Core Concepts in Compiler Design and Language Runtime
Classified in Computers
Written on in English with a size of 10.45 KB
Core Concepts in Compiler Design
Compiler
Compiler: Translates entire source code to target code before execution. It requires a full parse and upfront error checking, then executes the generated target code.
Interpreter
Interpreter: Executes source code incrementally (line-by-line or statement-by-statement). It translates and executes on the fly, and may partially execute ill-formed programs until an error is encountered.
LVar vs. x86 Architecture
LVar: Features nested expressions, implicit control flow (represented by an Abstract Syntax Tree - AST), and an unlimited number of logical variables.
x86: Characterized by flat instructions, atomic operands (registers/memory), explicit control flow (jumps), and a limited set of registers. Compilation passes (e.g., Remove Complex Operands - RCO, Explicate Control) bridge the gap between LVar and x86 representations.
Lexical Scope
Lexical Scope: A function can access variables from its definition (enclosing) context, not its call context.
Closure
Closure: A pair consisting of a function code pointer and an environment pointer.
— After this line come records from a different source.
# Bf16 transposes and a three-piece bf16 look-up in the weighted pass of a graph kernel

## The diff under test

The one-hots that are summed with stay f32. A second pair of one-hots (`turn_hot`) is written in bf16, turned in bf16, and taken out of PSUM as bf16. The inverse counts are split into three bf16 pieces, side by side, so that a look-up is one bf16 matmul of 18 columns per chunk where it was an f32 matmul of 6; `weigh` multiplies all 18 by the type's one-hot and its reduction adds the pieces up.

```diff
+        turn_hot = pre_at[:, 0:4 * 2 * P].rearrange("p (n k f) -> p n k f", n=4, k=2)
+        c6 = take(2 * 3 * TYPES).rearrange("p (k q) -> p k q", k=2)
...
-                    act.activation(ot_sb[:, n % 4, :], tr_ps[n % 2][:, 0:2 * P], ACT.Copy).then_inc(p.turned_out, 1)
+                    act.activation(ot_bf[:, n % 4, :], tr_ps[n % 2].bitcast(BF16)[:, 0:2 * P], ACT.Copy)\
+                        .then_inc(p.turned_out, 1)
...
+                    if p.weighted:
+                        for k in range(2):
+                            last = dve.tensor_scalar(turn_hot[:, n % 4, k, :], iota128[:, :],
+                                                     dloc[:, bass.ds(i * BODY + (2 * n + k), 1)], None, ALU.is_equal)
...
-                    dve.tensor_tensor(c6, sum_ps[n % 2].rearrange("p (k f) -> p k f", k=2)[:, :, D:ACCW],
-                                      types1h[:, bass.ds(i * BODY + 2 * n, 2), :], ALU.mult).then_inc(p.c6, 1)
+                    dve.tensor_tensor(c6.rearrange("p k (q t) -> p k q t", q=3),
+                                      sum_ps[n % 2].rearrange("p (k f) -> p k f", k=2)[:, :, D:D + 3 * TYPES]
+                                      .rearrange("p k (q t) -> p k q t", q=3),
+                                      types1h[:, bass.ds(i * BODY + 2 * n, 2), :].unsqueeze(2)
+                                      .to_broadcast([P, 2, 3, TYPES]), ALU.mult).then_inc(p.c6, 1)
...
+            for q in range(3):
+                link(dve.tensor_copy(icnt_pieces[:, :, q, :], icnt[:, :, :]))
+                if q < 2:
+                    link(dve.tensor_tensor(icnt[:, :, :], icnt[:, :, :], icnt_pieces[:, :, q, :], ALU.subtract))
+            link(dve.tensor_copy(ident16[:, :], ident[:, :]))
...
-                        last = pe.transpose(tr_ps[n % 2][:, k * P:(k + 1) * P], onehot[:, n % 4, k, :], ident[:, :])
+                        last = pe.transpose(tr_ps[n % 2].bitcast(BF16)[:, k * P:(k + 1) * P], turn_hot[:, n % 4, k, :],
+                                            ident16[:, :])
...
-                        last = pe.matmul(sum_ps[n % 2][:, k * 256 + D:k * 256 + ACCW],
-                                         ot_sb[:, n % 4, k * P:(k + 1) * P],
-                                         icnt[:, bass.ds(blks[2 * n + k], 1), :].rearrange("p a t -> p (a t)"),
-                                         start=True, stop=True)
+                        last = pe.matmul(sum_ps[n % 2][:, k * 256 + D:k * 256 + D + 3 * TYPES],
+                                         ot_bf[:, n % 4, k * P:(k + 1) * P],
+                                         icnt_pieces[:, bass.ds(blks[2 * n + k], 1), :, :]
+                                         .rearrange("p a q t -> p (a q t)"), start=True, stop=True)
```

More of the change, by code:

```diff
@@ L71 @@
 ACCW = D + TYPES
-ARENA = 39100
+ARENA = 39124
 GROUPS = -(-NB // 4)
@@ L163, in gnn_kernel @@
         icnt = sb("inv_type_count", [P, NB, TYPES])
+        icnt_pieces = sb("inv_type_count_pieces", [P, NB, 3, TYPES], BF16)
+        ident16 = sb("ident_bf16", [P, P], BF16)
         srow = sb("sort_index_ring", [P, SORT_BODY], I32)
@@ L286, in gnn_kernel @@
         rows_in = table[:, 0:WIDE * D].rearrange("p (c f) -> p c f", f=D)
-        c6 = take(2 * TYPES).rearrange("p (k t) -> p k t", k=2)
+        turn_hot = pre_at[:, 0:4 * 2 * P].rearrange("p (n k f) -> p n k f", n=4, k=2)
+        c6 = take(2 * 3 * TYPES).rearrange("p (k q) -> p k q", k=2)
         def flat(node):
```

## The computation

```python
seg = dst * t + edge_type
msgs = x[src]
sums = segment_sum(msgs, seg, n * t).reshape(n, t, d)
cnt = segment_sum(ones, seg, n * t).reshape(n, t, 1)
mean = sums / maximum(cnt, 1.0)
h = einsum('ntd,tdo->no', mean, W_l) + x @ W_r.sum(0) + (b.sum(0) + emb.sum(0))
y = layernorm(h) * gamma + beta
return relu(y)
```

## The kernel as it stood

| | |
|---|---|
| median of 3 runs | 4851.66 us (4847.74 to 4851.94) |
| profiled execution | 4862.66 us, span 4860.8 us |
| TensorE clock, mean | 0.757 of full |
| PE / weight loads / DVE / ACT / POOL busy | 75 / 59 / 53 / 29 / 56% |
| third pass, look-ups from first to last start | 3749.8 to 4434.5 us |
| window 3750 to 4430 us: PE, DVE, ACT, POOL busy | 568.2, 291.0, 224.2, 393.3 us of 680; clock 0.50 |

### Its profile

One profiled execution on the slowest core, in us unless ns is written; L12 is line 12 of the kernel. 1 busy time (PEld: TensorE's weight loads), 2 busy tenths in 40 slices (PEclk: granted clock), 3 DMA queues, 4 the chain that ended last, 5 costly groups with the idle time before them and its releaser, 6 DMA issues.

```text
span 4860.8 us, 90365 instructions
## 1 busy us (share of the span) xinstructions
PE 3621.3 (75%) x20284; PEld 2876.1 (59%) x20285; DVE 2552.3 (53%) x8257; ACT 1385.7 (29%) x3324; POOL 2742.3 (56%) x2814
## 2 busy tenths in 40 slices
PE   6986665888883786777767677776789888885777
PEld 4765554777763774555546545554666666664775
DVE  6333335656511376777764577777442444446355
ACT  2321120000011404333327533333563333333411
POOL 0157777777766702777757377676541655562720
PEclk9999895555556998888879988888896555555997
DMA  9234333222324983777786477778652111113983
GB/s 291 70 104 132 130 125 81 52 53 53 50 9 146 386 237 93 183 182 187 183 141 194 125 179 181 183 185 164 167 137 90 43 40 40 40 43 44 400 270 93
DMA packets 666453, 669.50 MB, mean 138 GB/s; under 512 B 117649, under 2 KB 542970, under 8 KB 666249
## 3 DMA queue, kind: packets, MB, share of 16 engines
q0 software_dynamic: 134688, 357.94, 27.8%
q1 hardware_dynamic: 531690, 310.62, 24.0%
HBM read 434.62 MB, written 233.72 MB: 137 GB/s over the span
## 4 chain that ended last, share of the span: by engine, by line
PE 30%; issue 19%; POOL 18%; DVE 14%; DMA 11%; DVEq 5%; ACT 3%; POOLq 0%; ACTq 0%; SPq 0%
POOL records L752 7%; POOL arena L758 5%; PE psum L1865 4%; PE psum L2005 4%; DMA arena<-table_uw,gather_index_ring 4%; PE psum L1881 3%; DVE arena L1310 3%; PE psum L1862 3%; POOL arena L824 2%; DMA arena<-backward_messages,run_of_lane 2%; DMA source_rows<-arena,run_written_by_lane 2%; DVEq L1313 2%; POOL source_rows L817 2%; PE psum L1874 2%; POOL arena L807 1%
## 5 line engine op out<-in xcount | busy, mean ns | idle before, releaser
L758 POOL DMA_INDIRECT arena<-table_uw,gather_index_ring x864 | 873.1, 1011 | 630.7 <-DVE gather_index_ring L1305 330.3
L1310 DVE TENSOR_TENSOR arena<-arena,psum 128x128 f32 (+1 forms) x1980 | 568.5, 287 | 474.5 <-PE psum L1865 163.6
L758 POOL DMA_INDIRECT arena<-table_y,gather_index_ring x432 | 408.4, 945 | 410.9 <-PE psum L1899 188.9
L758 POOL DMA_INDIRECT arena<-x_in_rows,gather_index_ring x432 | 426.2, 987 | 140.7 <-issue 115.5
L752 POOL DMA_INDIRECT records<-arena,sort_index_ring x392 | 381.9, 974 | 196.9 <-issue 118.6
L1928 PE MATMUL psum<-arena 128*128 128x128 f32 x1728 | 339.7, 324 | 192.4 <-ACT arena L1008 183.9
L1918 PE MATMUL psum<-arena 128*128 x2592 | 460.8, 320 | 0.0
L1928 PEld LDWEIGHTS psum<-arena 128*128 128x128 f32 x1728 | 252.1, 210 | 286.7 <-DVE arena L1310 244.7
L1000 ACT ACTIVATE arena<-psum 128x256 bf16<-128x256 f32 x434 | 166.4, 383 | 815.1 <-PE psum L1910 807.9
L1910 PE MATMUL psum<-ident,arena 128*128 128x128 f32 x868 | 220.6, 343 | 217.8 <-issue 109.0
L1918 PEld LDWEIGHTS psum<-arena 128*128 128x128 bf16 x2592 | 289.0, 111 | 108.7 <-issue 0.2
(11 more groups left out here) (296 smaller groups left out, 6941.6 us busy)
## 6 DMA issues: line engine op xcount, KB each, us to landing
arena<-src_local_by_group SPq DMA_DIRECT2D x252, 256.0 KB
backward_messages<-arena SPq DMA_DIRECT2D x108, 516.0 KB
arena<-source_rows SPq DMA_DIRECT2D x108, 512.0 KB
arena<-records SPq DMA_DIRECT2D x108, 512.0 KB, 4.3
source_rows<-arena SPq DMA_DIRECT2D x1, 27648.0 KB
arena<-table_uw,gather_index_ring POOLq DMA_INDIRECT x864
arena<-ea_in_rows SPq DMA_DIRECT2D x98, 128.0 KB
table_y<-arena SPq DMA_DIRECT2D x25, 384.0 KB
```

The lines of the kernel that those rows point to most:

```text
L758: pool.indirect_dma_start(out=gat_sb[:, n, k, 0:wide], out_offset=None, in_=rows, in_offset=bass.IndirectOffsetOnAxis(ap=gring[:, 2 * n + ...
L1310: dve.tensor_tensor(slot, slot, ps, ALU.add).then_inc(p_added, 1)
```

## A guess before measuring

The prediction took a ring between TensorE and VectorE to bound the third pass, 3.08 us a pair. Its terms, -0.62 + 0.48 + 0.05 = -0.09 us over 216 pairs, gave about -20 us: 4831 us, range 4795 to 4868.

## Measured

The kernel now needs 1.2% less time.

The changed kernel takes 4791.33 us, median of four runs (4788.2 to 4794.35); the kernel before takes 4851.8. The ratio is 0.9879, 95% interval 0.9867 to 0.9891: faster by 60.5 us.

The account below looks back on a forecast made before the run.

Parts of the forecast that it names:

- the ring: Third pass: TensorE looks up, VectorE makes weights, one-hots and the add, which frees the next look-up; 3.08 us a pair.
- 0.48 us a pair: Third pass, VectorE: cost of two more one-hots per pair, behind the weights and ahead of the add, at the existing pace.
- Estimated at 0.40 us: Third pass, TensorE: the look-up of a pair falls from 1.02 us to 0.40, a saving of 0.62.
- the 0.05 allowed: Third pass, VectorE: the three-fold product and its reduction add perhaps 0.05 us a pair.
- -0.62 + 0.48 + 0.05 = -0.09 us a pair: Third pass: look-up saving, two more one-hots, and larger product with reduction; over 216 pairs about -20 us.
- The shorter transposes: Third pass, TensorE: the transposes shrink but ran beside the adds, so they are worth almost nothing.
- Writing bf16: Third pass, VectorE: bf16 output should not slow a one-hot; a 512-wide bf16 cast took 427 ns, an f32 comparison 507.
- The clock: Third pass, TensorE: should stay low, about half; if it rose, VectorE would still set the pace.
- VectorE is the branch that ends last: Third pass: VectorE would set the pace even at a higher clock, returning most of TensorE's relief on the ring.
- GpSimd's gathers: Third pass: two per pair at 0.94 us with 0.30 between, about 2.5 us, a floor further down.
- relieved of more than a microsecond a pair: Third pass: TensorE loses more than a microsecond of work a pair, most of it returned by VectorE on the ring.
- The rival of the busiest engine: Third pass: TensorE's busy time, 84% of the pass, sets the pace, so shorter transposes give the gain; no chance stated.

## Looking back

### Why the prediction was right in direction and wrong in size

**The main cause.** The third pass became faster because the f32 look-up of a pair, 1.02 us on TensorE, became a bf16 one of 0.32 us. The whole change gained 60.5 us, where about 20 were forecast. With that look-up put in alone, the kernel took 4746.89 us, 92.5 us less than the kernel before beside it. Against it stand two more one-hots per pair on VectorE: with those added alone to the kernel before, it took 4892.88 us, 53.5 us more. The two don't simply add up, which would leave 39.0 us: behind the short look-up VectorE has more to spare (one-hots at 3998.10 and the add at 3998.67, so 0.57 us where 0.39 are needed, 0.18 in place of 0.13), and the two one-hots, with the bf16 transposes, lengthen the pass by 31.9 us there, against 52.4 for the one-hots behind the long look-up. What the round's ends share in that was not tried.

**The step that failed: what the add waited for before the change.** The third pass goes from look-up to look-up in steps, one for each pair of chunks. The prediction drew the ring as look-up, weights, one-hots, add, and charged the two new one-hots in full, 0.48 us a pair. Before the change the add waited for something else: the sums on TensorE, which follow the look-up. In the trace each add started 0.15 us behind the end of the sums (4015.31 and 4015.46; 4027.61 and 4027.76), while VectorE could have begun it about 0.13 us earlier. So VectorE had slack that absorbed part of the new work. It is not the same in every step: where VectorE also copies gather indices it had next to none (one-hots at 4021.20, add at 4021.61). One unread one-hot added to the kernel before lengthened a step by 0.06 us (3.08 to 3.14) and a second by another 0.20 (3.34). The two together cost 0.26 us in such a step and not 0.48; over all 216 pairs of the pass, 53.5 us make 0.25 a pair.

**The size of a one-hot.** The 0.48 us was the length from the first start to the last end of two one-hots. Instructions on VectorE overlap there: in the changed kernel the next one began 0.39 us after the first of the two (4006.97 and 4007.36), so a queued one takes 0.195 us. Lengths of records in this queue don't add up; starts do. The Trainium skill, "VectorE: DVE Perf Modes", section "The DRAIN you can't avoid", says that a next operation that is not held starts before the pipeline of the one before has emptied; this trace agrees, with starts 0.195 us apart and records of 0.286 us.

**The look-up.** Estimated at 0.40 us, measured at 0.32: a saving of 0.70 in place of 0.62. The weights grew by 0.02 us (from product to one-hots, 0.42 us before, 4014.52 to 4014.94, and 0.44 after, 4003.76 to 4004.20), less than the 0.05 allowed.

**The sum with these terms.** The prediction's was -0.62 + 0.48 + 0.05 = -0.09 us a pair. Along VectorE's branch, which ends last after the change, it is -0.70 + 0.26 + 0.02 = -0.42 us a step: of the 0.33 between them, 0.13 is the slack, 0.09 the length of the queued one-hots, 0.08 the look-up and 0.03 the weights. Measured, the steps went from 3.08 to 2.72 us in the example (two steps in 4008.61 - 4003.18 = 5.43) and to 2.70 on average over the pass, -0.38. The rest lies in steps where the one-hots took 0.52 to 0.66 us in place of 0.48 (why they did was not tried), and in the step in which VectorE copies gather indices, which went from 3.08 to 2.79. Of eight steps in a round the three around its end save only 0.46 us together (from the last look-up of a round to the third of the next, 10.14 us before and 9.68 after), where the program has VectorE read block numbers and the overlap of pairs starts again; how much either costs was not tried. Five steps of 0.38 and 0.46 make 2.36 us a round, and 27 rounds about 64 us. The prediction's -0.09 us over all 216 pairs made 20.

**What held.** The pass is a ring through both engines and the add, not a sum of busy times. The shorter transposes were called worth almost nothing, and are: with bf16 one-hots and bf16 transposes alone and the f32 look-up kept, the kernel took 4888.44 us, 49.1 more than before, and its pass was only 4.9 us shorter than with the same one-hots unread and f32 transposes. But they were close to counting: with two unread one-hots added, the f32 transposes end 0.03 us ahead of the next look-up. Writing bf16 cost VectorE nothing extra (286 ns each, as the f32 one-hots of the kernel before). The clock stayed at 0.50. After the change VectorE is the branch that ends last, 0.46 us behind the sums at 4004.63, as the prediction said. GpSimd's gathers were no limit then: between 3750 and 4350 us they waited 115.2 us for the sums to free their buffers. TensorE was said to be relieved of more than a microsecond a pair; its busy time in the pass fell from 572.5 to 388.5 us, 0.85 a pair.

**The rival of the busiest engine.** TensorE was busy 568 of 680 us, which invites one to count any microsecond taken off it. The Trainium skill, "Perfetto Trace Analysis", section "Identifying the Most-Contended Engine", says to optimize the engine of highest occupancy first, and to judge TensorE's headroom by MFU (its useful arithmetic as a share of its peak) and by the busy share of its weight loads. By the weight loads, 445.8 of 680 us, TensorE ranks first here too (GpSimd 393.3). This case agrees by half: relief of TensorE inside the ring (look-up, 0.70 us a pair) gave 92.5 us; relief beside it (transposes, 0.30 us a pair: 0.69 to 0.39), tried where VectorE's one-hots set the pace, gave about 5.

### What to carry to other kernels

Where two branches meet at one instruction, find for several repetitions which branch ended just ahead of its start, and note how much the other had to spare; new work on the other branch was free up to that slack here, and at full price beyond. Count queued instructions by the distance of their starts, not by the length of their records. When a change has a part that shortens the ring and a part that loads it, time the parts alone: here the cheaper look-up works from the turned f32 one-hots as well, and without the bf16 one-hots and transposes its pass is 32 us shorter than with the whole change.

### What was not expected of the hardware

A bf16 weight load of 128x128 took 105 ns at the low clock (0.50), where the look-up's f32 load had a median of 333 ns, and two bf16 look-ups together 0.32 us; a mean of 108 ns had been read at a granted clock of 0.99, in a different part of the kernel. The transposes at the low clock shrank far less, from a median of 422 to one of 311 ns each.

The environment stores the values of free variables captured from the lexical scope, enabling lexically scoped functions to operate correctly when passed around or returned from other functions.
Scala Expression Parsing Example
def parseExpr(s: SExpr): Expr = s match {
case SNum(n) => Num(n)
case SList(SSym("+") :: e1 :: e2 :: Nil) =>
Prim(Plus(), List(parseExpr(e1), parseExpr(e2)))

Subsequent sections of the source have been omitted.